CHECKSUM() collisions in SQL Server 2005

Cade Roux picture Cade Roux · Jun 22, 2009 · Viewed 7.1k times · Source

I've got a table of 5,651,744 rows, with a primary key made of 6 columns (int x 3, smallint, varchar(39), varchar(2)). I am looking to improve the performance with this table and another table which shares this primary key plus an additional column added but has 37m rows.

In anticipation of adding a column to create the hash key, I did an analysis and found 18,733 collisions.

SELECT  SUM(CT)
FROM    (
         SELECT HASH_KEY
               ,COUNT(*) AS CT
         FROM   (
                 SELECT CHECKSUM(DATA_DT_ID, BANK_NUM, COST_CTR_NUM,
                                 GL_ACCT_NUM, ACCT_NUM, APPN_CD) AS HASH_KEY
                 FROM   CUST_ACCT_PRFTBLT
                ) AS X
         GROUP BY HASH_KEY
         HAVING COUNT(*) > 1
        ) AS Y

SELECT  COUNT(*)
FROM    CUST_ACCT_PRFTBLT

It's about twice as bad with BINARY_CHECKSUM()

Does this seem too high (.33%) given the smaller relative amount of the destination space I'm covering? And if the collisions are this high, is there a benefit in joining on this manufactured key first in joins for the cost of the extra 4 bytes per row, given that you still have to join on the regular columns to handle the occasional collision?

Answer

HLGEM picture HLGEM · Jun 22, 2009

I don't see where adding a checksum will get you anything with that level of collisons. Even 1 collision is too many as it would cause you to join to the wrong data. If you can't guarantee to be joining to the correct record, it is pointless if it improves performance but messes with data integrity. This appears to be financial data, so you had better be really sure that your queries won't return bad results. You could actually end up debiting or crediting the wrong accounts if there are any collisions.

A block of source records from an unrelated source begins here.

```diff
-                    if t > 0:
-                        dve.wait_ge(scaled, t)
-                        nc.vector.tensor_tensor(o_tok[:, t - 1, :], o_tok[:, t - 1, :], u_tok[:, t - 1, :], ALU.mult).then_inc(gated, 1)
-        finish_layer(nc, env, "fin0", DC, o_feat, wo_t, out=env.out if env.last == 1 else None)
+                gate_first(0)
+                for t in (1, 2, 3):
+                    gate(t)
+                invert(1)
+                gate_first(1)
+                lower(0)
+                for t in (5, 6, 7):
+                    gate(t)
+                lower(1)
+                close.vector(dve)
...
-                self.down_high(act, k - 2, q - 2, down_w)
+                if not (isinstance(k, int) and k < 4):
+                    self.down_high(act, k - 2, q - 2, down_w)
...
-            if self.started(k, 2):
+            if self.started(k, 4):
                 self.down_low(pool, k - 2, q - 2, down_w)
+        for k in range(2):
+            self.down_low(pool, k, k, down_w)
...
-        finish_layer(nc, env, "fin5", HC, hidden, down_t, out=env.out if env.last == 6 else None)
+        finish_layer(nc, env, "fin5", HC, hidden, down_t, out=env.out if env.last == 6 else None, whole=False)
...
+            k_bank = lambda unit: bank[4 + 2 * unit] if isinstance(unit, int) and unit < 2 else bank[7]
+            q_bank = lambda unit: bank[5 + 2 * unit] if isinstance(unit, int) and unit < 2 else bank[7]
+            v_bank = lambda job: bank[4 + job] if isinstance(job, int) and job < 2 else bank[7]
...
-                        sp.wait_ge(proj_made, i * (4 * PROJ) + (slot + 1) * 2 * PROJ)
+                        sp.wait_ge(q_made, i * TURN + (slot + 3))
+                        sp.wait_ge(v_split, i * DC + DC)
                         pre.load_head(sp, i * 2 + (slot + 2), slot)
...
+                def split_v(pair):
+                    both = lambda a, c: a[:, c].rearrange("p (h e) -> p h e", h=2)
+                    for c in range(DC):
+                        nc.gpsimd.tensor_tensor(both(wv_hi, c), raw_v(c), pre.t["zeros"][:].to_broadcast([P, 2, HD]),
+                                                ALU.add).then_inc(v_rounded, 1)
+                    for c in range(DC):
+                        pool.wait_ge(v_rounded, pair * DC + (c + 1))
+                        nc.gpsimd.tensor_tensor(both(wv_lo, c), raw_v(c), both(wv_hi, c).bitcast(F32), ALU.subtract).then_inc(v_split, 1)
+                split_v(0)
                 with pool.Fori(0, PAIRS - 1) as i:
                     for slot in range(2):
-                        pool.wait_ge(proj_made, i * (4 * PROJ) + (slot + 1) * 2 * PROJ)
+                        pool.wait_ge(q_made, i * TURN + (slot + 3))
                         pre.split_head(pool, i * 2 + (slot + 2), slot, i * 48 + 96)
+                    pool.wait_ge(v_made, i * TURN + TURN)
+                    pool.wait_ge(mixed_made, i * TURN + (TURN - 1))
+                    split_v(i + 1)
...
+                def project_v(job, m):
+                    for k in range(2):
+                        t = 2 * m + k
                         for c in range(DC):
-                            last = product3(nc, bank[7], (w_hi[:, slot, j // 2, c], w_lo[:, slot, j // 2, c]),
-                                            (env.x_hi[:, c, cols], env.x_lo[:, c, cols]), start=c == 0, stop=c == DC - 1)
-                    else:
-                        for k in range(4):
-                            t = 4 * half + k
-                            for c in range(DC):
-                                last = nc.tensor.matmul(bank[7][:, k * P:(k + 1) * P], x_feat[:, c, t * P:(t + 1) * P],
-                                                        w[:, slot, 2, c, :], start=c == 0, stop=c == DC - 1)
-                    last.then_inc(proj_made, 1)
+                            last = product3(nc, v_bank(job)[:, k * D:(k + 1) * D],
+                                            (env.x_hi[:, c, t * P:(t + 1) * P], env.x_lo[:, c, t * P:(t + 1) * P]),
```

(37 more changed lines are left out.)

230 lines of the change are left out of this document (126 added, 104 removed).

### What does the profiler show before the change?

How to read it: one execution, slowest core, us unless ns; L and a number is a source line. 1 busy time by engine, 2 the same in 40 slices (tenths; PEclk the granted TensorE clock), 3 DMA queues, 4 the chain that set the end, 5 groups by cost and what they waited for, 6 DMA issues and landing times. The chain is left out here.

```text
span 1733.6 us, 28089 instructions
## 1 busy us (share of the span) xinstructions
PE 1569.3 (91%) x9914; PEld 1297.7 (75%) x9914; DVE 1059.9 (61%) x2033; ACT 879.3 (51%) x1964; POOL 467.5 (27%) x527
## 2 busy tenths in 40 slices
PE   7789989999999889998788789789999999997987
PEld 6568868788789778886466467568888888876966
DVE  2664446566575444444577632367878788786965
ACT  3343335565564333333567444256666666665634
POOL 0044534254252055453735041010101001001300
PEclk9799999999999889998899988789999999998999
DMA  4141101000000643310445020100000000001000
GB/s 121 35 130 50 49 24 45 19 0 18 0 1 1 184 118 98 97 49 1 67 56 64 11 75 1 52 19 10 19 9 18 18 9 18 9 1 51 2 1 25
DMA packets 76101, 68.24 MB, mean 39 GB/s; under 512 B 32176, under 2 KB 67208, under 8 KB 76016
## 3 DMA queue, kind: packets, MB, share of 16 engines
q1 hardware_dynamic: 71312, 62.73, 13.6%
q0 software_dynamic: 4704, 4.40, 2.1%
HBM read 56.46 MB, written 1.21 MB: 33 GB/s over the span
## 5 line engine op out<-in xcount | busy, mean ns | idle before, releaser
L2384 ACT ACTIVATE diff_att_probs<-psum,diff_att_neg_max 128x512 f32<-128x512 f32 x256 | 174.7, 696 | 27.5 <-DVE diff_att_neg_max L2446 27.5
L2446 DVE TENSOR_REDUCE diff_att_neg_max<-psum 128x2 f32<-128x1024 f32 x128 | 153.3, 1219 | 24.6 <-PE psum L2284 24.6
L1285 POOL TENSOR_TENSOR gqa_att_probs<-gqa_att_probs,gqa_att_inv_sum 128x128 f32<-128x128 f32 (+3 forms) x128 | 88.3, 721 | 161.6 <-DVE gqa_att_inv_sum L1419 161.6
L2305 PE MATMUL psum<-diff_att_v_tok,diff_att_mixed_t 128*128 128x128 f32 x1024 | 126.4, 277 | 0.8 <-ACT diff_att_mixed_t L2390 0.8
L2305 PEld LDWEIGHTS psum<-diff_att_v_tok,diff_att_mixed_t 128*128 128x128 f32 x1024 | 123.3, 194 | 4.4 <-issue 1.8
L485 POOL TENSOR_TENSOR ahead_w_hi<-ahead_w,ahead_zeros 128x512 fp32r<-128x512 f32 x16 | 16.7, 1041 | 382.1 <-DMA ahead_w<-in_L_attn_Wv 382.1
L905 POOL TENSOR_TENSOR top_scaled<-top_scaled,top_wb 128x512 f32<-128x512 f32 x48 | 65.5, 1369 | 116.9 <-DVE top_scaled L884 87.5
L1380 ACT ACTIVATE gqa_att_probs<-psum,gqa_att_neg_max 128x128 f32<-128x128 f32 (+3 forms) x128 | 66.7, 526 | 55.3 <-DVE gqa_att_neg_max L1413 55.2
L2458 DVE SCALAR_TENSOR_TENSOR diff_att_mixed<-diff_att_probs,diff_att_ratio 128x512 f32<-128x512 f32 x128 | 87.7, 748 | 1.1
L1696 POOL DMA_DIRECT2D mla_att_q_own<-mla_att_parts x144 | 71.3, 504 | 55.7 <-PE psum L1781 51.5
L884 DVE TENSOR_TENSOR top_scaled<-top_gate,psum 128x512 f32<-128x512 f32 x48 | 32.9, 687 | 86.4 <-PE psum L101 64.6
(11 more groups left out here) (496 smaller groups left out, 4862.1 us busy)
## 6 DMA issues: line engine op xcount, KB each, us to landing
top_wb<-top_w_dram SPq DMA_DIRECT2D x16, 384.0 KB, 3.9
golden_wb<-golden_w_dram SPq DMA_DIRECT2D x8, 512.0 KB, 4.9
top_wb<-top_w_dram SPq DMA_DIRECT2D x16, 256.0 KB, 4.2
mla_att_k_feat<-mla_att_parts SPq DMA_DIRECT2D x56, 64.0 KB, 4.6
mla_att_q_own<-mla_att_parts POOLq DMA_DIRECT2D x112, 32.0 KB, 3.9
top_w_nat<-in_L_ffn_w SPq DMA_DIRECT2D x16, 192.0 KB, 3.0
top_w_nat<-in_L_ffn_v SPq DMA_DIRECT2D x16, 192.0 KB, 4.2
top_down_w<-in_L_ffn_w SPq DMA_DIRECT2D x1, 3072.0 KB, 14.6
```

If you do go this route, Marc is right that you should if at all possible pre-compute (Adding a computation that has to happen to every record in multimillion record tables is not likely to improve performance in my experience). Possibly if you can do the precomputed column (and you'll need triggers to keep it up-date) then you may not need to join to all six of the other columns to ensure no collisions. Then possibly you might have imporved performance. All you can do is test your theory. But be very sure you don't have any collisions.

Have you considered using a surrogate key and then a unique index on the six natural key fields instead? Then you could join on the surrogate key and likely that would improve performance a good bit. It can't be efficient to join on six columns (one a varchar) instead of one surrogate key. I realize from the size of the data, this might be harder to refactor than in a non-production system, but really it might be worth the down time to permananently fix persistent performance problems. Only you can say how complex a change this would be and how hard it would be to change all the sps or queries to a better join. However, it might be feasible to try.